According to Seal, actor Richard Castellano’s scripted line for Clemenza’s Godfather scene was simply, “Leave the gun.” which is a bit like finding out that the Mona Lisa was originally supposed to be eating a meatball sandwich, before the guy who was framing it playfully sketched out a smile.
If the best line in one of the greatest films ever made was improvised, I can live with BC Ferry Godmother.
By the close of his long career, the American theologian Gordon D. Kaufman had landed about as close to atheism as one could while still laying claim to a nominal religious identity. Many believers, of whatever faith, might have had a difficult time distinguishing between Kaufman’s brand of religious naturalism and simple, straightforward secular disbelief.

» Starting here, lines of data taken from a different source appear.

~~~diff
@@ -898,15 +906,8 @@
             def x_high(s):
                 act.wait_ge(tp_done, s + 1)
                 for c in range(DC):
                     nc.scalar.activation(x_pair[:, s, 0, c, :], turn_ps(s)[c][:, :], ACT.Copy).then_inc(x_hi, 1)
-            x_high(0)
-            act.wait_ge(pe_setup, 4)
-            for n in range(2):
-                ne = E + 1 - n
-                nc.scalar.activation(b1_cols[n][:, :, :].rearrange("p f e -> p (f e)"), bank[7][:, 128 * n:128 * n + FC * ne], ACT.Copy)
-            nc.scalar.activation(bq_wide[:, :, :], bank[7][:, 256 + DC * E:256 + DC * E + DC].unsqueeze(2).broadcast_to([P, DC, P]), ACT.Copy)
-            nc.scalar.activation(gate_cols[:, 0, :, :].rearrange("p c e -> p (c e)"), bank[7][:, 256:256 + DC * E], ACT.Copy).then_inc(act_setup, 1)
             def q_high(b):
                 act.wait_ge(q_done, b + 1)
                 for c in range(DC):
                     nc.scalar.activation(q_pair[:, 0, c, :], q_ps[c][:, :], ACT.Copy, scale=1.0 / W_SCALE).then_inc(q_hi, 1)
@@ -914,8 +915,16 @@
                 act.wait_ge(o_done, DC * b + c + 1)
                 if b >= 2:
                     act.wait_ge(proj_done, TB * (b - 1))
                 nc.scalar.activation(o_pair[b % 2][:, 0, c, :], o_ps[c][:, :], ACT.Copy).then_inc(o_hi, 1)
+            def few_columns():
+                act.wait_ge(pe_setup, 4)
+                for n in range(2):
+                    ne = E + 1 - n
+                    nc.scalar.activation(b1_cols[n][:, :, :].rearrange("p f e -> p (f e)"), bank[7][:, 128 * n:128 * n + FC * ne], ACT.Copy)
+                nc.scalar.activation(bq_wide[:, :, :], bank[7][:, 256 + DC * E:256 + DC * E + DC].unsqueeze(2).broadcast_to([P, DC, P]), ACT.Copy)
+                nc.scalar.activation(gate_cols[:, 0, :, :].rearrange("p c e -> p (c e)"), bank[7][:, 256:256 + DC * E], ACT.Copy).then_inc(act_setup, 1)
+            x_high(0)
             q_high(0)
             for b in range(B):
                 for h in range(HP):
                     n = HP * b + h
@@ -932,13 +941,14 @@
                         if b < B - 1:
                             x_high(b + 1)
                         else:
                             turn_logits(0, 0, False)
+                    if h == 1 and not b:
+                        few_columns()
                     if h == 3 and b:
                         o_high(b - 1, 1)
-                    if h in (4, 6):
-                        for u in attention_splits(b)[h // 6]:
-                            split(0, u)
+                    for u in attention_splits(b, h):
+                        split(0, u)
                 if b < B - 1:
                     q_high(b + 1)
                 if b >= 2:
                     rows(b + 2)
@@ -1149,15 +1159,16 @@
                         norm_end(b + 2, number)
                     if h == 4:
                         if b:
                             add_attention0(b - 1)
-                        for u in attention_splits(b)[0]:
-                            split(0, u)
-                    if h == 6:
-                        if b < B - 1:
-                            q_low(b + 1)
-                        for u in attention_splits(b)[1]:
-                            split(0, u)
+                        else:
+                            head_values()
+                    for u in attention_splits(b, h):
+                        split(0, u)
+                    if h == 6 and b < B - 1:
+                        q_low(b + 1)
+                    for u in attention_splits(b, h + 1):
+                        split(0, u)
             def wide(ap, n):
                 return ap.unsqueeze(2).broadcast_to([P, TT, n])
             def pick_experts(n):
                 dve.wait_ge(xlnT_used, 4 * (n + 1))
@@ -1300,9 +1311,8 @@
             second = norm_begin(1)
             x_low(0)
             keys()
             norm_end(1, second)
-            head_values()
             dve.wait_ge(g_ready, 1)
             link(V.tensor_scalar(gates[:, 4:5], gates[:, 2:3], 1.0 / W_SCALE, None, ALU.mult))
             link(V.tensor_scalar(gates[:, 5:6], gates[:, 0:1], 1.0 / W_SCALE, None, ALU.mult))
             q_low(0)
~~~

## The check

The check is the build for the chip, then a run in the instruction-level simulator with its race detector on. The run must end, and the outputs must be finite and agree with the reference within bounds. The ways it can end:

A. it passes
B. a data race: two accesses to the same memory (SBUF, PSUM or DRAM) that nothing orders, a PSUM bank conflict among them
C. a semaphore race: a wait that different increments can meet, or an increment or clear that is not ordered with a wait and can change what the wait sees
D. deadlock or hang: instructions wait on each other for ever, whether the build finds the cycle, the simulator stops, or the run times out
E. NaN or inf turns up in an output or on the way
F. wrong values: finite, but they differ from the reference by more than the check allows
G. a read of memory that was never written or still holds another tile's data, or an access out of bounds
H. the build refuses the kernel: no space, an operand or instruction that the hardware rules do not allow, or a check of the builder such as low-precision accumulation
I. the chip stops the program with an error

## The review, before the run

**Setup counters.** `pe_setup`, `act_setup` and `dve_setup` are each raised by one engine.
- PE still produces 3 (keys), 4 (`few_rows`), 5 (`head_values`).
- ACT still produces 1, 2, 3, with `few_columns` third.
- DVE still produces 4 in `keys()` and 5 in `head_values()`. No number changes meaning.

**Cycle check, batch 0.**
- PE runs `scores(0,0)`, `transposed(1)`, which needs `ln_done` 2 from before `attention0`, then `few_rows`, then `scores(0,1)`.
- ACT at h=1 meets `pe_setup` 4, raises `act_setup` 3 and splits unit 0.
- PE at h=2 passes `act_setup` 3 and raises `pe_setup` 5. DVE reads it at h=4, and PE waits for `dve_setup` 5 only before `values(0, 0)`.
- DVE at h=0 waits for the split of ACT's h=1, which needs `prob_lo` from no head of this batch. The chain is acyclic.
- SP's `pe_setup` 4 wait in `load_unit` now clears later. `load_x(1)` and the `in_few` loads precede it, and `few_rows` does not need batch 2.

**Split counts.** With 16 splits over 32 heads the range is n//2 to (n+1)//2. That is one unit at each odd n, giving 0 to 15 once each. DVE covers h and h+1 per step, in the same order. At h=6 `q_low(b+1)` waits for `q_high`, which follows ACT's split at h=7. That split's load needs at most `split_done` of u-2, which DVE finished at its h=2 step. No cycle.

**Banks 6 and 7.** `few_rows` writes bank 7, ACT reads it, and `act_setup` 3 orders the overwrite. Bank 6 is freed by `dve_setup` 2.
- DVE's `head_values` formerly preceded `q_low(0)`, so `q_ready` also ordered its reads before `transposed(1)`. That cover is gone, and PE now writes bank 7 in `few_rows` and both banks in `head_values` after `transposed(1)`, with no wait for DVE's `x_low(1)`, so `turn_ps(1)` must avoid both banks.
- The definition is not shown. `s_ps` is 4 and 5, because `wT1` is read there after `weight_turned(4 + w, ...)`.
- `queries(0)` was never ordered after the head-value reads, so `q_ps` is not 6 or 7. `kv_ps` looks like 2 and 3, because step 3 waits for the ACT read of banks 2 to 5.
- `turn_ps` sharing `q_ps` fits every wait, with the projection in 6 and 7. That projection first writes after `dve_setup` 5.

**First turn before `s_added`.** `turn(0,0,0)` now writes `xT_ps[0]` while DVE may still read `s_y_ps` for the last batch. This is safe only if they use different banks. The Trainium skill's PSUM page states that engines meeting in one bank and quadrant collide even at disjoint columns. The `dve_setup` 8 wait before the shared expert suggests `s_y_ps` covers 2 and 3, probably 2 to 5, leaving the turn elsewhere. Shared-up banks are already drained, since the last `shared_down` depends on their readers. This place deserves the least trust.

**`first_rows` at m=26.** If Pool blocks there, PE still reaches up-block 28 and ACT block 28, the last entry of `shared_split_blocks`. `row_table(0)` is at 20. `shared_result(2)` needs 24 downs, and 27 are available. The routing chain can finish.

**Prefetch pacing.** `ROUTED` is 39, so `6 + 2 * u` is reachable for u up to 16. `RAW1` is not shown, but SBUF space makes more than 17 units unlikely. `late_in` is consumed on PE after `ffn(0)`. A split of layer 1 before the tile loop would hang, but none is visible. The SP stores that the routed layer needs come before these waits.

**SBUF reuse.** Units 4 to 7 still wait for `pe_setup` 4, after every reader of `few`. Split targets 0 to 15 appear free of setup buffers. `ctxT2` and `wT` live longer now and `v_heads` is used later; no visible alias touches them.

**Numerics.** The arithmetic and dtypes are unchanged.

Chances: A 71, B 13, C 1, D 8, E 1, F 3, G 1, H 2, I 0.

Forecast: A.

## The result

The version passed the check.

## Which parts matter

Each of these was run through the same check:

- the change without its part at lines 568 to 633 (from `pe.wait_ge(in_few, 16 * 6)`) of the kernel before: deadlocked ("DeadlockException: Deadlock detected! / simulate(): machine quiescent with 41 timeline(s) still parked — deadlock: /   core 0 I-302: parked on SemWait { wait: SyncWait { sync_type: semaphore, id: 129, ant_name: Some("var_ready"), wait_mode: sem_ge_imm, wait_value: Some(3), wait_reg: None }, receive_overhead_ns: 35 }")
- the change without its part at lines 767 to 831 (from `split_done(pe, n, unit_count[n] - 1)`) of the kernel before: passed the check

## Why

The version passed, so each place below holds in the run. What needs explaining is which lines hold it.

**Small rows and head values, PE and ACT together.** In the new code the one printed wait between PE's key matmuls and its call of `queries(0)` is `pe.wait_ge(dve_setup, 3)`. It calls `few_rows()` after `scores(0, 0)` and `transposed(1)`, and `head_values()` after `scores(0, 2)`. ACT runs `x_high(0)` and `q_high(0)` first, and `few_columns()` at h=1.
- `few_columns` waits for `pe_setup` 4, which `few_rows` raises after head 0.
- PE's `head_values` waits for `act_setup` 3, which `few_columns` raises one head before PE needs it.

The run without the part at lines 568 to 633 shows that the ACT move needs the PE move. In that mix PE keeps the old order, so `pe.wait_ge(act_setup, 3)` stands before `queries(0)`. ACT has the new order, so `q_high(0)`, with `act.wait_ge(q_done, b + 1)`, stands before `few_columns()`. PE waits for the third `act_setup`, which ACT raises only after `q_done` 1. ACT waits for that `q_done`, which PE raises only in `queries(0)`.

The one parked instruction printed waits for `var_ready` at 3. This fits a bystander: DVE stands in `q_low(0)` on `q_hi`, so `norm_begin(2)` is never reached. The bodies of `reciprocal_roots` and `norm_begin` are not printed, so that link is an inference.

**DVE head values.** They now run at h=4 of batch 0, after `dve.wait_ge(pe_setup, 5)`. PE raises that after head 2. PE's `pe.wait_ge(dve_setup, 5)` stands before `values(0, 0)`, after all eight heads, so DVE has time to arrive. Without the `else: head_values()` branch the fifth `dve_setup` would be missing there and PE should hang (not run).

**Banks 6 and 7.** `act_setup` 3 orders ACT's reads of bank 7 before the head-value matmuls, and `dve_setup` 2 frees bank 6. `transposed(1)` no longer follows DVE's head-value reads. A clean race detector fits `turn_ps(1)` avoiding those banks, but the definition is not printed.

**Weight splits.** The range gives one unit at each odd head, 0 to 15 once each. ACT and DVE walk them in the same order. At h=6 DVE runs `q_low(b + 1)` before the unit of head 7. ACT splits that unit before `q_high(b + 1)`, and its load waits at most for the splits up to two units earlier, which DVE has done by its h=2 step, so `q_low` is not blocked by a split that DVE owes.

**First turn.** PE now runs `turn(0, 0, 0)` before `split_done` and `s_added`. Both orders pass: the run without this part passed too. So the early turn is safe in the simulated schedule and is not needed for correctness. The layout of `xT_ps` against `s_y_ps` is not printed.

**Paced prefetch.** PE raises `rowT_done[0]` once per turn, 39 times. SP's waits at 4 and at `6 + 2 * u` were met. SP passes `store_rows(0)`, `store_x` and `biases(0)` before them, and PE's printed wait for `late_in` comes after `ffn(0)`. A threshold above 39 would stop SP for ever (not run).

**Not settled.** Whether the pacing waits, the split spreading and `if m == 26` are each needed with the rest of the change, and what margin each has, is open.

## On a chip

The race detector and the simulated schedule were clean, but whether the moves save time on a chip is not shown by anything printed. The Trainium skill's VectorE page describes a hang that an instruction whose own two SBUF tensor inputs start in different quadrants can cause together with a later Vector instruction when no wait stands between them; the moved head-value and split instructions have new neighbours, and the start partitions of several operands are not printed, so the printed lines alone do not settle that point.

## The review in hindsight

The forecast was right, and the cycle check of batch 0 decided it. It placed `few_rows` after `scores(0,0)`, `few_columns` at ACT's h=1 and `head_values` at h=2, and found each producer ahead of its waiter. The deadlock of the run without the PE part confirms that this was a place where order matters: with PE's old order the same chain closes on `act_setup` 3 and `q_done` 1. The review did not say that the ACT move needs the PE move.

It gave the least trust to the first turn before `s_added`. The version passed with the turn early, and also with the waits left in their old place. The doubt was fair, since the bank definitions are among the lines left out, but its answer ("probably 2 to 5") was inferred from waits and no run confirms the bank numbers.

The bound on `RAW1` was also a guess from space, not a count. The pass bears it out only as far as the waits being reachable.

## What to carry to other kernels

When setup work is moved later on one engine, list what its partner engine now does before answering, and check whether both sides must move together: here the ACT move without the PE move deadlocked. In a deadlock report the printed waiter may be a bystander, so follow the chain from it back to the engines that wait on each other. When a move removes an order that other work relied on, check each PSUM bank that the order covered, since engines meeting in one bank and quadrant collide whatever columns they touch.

But for Kaufman, the hard kernel of divinity in the cosmos was the reliable presence throughout the universe of “serendipitous creativity.” We are not bound to mere mechanical repetition but instead open to and drawn by novelty, complexification, and fecundity.
I figure that, by this logic, to labour painstakingly over the product of your own brow is human; but to let someone else blow it wide open for you, half by accident, is Divine.